In just 3 years, this administration has:

  • Proposed, negotiated, and signed into law a new Clean Air Act that will cut sulfur dioxide emissions in half, reduce toxic air emissions by 90 percent, and clean up smog in cities across America;
  • Established a moratorium until at least the next century on oil and gas drilling off the coasts of California, south Florida, Washington, Oregon, and New England;
  • Led the world by proposing to phase out CFC's and other ozone-depleting substances by the end of 1995, and taken legislative action to put the U.S. 42 percent ahead of the internationally required phaseout schedule;
  • Proposed to add over $1 billion in new lands to America's parks, forests, wildlife refuges, and recreation lands;
  • Won international agreements to prevent hazardous waste from being illegally dumped in developing countries, to ban ivory imports, to ban large-scale driftnet fishing, and to protect Antarctica;
  • Increased funding sharply for implementing and enforcing environmental laws (including a 53-percent increase in EPA's operating budget), for Superfund, for cleaning up Federal facilities, for protecting wetlands habitat, and for parks and recreation;
  • Signed an Executive order requiring Federal Agencies, which generate 20 percent of the Nation's solid waste, to recycle paper, plastic, metals, glass, used oil, lead acid batteries, and tires;
  • Made polluters pay the cost of cleanup. The Justice Department and EPA have collected more fines and penalties in the first 3 years of this administration than during the previous 18-year history of the EPA.

But our work is not finished.
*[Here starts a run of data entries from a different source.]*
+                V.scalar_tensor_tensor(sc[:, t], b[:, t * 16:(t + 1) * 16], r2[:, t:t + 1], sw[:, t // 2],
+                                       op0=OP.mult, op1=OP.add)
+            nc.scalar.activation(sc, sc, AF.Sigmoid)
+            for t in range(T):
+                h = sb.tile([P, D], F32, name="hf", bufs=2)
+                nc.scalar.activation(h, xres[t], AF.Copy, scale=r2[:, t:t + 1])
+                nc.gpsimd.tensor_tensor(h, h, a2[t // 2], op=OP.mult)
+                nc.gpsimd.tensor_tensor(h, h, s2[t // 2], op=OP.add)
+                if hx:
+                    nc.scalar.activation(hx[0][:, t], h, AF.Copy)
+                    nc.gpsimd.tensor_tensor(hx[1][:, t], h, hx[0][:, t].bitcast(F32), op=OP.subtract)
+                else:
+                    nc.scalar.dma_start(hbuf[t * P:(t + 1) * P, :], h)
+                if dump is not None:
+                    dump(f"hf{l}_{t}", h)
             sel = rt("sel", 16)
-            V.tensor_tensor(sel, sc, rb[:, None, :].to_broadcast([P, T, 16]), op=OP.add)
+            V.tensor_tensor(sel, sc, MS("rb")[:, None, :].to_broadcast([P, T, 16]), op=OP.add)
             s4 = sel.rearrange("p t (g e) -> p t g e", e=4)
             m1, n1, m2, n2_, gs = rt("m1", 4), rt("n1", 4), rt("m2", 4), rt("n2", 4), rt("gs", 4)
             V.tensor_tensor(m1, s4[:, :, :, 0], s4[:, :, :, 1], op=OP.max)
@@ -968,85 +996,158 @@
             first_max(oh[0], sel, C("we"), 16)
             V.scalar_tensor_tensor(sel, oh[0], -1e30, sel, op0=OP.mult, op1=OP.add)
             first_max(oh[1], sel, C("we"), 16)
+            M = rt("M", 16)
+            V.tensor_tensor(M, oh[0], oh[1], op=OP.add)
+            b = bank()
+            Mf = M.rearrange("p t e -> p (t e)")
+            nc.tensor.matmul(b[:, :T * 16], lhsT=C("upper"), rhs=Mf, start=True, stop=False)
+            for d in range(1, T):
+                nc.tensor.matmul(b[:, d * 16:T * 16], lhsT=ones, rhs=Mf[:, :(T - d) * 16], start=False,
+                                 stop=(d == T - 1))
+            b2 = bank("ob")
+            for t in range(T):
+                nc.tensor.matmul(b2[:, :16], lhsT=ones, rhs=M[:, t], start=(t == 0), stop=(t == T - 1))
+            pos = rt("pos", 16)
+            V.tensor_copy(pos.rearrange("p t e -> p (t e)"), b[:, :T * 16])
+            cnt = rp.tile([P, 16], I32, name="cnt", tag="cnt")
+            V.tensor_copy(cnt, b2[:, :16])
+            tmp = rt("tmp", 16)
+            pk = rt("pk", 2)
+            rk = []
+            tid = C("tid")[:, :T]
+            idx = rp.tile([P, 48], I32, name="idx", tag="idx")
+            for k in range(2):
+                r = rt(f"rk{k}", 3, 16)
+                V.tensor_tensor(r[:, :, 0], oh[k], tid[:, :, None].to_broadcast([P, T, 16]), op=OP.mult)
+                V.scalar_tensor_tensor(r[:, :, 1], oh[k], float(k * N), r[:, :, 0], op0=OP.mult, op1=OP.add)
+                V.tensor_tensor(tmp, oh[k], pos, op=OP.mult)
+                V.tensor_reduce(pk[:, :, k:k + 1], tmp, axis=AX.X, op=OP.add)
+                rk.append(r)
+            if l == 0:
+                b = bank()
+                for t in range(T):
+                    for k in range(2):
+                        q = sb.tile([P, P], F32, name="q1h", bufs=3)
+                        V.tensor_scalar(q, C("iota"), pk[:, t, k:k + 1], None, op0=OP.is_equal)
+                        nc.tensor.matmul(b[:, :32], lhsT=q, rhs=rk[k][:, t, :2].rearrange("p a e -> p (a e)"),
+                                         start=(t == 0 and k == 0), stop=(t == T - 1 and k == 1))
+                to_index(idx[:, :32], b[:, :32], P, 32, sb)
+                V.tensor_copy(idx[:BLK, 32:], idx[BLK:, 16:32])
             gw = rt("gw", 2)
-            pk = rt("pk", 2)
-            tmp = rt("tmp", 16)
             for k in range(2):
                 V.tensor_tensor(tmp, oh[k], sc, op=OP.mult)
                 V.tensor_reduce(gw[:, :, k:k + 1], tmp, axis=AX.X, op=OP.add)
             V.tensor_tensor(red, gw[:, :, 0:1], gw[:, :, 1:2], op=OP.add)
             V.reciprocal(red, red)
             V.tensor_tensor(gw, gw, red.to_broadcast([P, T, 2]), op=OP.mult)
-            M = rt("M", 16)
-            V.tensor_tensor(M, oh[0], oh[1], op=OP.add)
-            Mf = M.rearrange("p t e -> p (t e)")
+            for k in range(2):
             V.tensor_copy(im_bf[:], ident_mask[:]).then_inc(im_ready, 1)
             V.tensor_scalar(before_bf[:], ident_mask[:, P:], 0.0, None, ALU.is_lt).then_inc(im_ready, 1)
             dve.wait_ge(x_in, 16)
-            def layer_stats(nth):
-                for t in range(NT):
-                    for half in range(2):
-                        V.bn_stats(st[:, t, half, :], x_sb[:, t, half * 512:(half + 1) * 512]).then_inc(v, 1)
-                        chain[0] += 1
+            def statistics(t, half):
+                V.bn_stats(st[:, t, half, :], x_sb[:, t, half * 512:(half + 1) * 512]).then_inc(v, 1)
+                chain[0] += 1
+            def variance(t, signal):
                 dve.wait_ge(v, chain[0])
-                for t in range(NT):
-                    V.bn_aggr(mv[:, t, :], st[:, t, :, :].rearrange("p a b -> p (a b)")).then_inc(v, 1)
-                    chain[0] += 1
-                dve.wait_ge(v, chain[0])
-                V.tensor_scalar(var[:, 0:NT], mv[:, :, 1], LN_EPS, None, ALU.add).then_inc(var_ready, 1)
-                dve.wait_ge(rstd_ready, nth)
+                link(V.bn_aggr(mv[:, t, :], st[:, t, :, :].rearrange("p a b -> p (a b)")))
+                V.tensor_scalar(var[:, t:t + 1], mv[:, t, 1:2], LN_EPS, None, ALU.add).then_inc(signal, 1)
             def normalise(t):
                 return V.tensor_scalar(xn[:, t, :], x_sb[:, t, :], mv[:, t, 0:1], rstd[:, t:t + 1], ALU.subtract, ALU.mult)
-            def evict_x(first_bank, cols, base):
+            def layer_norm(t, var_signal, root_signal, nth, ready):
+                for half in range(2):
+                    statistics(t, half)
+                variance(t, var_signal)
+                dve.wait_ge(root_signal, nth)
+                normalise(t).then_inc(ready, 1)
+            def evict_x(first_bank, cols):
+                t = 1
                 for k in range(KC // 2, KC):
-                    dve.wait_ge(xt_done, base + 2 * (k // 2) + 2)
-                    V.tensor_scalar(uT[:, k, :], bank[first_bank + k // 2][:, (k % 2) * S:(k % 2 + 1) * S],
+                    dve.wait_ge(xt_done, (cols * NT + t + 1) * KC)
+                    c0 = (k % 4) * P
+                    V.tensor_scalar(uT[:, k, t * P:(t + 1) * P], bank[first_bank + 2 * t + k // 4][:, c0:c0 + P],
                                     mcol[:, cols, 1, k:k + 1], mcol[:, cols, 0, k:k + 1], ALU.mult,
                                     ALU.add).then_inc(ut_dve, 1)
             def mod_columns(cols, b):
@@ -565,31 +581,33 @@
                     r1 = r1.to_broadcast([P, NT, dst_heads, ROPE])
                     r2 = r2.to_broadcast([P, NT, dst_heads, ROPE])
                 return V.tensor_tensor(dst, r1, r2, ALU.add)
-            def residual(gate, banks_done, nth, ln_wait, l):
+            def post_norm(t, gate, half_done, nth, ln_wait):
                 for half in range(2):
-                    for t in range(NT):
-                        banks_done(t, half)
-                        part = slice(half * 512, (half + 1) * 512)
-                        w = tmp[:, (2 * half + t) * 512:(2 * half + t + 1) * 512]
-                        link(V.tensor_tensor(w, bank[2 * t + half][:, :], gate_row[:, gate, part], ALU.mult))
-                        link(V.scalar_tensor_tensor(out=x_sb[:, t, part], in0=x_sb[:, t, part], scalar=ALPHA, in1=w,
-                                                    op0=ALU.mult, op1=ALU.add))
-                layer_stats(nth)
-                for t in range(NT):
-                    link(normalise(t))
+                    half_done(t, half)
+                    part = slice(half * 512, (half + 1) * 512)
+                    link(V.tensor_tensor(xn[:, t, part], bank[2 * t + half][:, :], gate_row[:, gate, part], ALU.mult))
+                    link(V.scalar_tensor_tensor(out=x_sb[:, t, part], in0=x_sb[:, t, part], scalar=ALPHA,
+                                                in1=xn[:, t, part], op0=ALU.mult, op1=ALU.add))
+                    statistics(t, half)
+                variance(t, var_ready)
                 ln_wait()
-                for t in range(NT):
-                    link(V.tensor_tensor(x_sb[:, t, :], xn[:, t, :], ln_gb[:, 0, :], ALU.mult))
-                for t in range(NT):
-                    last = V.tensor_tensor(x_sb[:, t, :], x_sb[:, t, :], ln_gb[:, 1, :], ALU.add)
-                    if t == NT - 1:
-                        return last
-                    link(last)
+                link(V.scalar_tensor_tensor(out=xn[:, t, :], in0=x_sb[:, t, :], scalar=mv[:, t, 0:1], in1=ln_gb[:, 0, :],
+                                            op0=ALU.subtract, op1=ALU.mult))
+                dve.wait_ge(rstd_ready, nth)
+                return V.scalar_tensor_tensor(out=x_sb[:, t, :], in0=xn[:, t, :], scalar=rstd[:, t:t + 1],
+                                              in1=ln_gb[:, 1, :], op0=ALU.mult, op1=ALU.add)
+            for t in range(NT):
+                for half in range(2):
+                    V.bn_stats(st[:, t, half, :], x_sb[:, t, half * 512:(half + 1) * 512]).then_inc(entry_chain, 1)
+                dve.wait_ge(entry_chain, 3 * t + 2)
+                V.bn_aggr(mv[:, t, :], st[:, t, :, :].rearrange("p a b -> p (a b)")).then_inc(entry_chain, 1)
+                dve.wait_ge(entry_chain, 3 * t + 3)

I have called on Congress to take the following actions this year:

  • Enact balanced national energy legislation providing for increased energy conservation and environmentally responsible energy production, transmission, and use;
  • Establish a U.S. Department of the Environment; and
  • Increase budgets for environmental and natural resource programs, as requested in my budget. Last year, Congress cut my budget requests for Superfund and for America the Beautiful, which includes funding for parks, forests, wildlife refuges, outdoor recreation, and our program to plant one billion trees a year across the country.

These measures would build upon our recent progress and provide continuing momentum to achieve what Americans want in the months and years ahead, environmental improvement and economic growth.